Qualquer pessoa, mesmo do povo, tem noção do que seja a posse. A expressão posse é de uso corrente, no sentido de apoderar-se de uma coisa, de fazer-se dono dela, de ocupá-la ou de utilizá-la, de nela se estabelecer. O termo posse nos fornece uma idéia de relacionamento direto entre a pessoa e o bem, de um subjunção deste por aquele, e mesmo de sua conquista, como nos lembram as expressões próximas “apossar-se” ou “tomar posse”.
A posse, segundo define o Código Civil (art. 485), está intimamente ligada à propriedade (Considera-se possuidor todo aquele que tem de fato o exercício pleno, ou não de algum dos poderes inerentes ao domínio, ou propriedade), mas pode situar-se em campo afastado, quando observada sob o ponto de vista de seu dinamismo, no contexto das relações humanas, se situando ora com maior ora com menor ênfase no plano da legalidade.
Enquanto a propriedade é sempre um direito reconhecido, a posse é sempre um fato estabelecido, que pode estar ou não revestido de reconhecimento jurídico. Mas sua importância no mundo jurídico é fundamental, razão por que o Estado, de longa data, tem socorrido o possuidor, colocando a seu alcance medidas enérgicas de proteção possessória, com eficácia contra todos (“erga omnes”), inclusive contra o próprio proprietário.
Natureza jurídica
A polêmica em torno da natureza jurídica da posse ainda não terminou. Diversas correntes e teorias se confrontam no sentido de dar uma explicação legal ao fato, ou seja, de situar a posse no mundo jurídico.
Seu estudo encontra-se sintetizado em duas teorias: a subjetiva (Savigny) e a objetiva (Ihering). Segundo a primeira, dois elementos são essenciais para configurar a posse: o poder físico sobre a coisa, o fato material de ter esta a sua disposição (“corpus”) e a intenção de tê-la como sua, a intenção de exercer sobre ela o direito de propriedade (“animus”).
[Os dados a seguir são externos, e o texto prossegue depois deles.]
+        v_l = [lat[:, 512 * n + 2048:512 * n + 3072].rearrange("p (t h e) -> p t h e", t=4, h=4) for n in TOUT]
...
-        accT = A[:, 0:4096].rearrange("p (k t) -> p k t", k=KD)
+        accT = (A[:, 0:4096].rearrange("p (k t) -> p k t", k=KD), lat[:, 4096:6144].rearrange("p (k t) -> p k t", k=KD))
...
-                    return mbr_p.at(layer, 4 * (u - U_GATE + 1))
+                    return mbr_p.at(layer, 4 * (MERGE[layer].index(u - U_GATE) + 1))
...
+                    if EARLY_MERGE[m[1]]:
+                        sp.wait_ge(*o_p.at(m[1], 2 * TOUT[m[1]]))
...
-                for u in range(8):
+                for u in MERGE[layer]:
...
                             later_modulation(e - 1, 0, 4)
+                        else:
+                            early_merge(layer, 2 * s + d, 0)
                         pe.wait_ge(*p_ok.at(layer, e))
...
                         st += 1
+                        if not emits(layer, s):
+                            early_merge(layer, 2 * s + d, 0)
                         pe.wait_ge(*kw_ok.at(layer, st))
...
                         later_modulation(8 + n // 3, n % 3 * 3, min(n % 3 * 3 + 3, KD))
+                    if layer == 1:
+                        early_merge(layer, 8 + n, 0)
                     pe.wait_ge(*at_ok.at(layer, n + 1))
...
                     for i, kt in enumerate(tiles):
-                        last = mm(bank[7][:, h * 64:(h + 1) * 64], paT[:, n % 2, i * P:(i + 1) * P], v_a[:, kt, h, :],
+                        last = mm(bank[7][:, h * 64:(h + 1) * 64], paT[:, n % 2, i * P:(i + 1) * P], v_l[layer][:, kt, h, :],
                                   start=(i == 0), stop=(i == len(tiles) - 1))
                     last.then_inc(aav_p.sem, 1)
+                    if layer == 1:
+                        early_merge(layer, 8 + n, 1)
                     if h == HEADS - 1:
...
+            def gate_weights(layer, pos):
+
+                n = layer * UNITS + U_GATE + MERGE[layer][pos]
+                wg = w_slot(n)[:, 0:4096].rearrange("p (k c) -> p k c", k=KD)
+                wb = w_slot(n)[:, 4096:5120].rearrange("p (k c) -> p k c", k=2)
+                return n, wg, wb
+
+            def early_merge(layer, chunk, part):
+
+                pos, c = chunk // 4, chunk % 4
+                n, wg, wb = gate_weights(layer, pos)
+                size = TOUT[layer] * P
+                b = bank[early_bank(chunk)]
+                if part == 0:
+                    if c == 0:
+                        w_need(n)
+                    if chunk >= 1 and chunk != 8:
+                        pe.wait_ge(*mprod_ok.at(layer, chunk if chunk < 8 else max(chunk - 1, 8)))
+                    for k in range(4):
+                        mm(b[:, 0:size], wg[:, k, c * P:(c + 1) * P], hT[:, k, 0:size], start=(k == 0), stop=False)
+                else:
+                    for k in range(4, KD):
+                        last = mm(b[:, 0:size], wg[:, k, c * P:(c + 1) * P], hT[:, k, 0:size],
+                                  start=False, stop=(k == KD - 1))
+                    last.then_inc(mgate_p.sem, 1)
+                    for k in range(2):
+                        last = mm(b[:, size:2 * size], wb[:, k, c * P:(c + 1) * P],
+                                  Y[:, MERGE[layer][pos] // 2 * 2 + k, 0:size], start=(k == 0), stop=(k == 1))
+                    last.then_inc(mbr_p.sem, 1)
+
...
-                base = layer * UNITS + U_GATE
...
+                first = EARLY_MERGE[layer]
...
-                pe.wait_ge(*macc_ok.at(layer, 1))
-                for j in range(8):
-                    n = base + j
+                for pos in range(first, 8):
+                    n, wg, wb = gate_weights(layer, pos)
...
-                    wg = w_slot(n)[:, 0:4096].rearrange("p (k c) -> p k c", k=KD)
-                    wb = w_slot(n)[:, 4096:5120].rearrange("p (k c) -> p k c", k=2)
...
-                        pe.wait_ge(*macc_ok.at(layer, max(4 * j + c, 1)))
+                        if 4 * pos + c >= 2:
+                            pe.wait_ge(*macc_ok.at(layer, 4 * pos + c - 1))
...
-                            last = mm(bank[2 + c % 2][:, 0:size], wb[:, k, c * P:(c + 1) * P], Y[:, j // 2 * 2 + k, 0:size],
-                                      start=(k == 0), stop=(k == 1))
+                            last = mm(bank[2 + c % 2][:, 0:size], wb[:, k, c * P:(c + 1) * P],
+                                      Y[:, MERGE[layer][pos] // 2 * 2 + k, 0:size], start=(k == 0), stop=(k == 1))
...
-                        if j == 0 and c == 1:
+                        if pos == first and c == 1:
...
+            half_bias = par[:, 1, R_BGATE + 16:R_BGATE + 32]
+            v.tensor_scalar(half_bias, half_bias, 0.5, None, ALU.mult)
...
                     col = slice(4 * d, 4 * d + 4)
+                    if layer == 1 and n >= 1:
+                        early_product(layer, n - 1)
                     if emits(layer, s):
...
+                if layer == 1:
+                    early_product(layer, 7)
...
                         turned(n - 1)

Segundo a teoria objetiva, a posse se mostra simplesmente como uma relação de fato, que se estabelece entre a pessoa e a coisa. A posse é a exteriorização da propriedade, a visibilidade do domínio, o poder de dispor da coisa em qualquer circunstância, menos quando se tratar de mera detenção em nome de outrem.
Muito embora represente um poder de fato, uma relação física entre o homem e a coisa, a posse não se apresente, ao mundo jurídico, unicamente como um fato, pois é também um direito, já elevado à posição de instituição jurídica, merecendo proteção legal.
Como direito, indaga-se se a posse pertence aos direitos pessoais ou aos direitos reais. Os primeiros são ilimitados, por constituírem obrigações entre pessoas; os segundo, restritos, por envolverem relações específicas entre pessoas e coisas.
Em nosso ordenamento jurídico, direitos reais são aqueles que a lei determina, como os mencionados no art. 674 do Código Civil: a propriedade, a enfiteuse, as servidões o usufruto, o uso, a habitação, as rendas expressamente constituídas sobre imóveis, o penhor (sobre bens imóveis), a anticrese e a hipoteca.
Apesar de apoiar-se quase que totalmente na teoria objetiva, o legislador brasileiro tem considerado a posse como um direito pessoal, o que vem merecendo decisões ora favoráveis ora desfavoráveis dos tribunais, sem que se tenha chegado a uma conclusão final.
O aspecto prático de se saber se a posse é um direito real ou pessoal diz respeito à citação dos réus nas ações possessórias. Considerada a posse como direito pessoal, não haveria necessidade de ser citado o cônjuge, ocorrendo o contrário se vista como direito real.